28 décembre 2019

Sophie, telle

Trois fois

                    Je n'avais pas du tout aimé Quand le diable sortit de la salle de bain. D'ailleurs je m'en suis débarrassé très vite. Voir Les malheurs de Sophie .Je n'aurais jamais acheté Trois fois la fin du monde. Nous en serions restés là si une amie ne me l'avait laissé dans les mains, me disant que ça se lisait vite,. Alors pourquoi pas? Résultat: pas si mal, curieusement organisé en trois parties très dissymétriques, mais pas si mal. Enfin n'exagérons rien.

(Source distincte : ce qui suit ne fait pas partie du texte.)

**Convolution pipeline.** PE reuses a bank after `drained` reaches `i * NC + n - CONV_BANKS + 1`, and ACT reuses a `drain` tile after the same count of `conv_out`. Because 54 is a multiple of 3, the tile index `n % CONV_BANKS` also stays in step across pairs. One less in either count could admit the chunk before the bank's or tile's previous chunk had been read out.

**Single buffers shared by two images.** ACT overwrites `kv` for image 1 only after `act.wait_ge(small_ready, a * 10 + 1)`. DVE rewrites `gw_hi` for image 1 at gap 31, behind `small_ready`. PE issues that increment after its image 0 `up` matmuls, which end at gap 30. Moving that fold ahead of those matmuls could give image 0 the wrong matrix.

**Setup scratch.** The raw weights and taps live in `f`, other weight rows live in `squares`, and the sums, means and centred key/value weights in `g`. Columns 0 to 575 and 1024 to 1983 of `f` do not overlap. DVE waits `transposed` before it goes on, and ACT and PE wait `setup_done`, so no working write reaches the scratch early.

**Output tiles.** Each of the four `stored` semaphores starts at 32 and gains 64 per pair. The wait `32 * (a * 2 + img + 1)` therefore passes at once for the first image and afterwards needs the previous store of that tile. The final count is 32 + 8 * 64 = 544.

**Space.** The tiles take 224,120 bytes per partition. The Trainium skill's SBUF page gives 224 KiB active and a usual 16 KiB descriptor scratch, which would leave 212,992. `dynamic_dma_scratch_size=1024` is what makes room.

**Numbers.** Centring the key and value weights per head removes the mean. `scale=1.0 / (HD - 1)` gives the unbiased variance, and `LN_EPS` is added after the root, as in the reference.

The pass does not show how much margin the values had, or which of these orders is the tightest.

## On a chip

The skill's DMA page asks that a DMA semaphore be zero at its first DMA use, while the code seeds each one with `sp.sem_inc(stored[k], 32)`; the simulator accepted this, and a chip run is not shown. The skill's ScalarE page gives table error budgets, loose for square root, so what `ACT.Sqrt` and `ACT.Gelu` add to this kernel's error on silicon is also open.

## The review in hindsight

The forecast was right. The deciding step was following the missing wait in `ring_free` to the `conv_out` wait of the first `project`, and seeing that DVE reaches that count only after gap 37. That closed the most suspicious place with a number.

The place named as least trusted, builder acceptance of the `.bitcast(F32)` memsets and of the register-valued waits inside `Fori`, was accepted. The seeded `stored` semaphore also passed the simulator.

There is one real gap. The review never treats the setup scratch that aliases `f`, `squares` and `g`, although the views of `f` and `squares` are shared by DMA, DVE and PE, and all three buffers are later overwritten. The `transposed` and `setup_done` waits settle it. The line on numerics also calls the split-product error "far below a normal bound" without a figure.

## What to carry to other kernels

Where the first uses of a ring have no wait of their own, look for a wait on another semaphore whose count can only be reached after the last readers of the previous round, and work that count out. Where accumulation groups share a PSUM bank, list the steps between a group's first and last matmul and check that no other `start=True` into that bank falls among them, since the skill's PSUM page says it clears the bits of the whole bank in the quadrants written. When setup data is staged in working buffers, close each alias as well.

                   La première fin du monde, à mon avis, on peut la sauter, une cinquantaine de pages sur l'univers carcéral. J'en ai marre de la prison à la télé, au cinéma, dans les livres. Joseph Kamal y a atterri après un braquage qui a mal tourné. Divry s'y complait dans le sordide et la surenchère. C'est facile et somme toute assez moche. Tant pis pour Joseph. Mais il en est sauvé par une deuxième fin du monde, qui ne court que sur quelques pages et qui raconte la catastrophe, très sobrement.

                   La troisième apocalypse est de loin plus attachante. Suffira-t-elle à rallier vos  suffrages? Dans un style un peu irritant, abusant du verlan dont elle semble penser que c'est le summum de la créativité littéraire, s'amusant à passer du je au vous, caprice, l'auteure parvient cependant à nous intéresser, même à nous émouvoir, avec Joseph-Robinson, qui trouvera deux Vendredi, un mouton et un chat. C'est à l'histoire de sa survie qu'on assiste. Et ça n'est pas désagréable. On finit par souhaiter le meilleur à Joseph bien que Divry continue de délivrer un message pas mal démagogique déjà très présent dans le livre cité plus haut. A savoir, mais vous aviez compris, que l'homme parmi les hommes c'est l'enfer, et que l'homme seul c'est...l'enfer. Bien. Par contre en parlant des arbres et des fruits, de la nature et de la vie qui grouille malgré tout, elle se révèle un peu plus intéressante. Pour le reste elle nous l'assène un peu.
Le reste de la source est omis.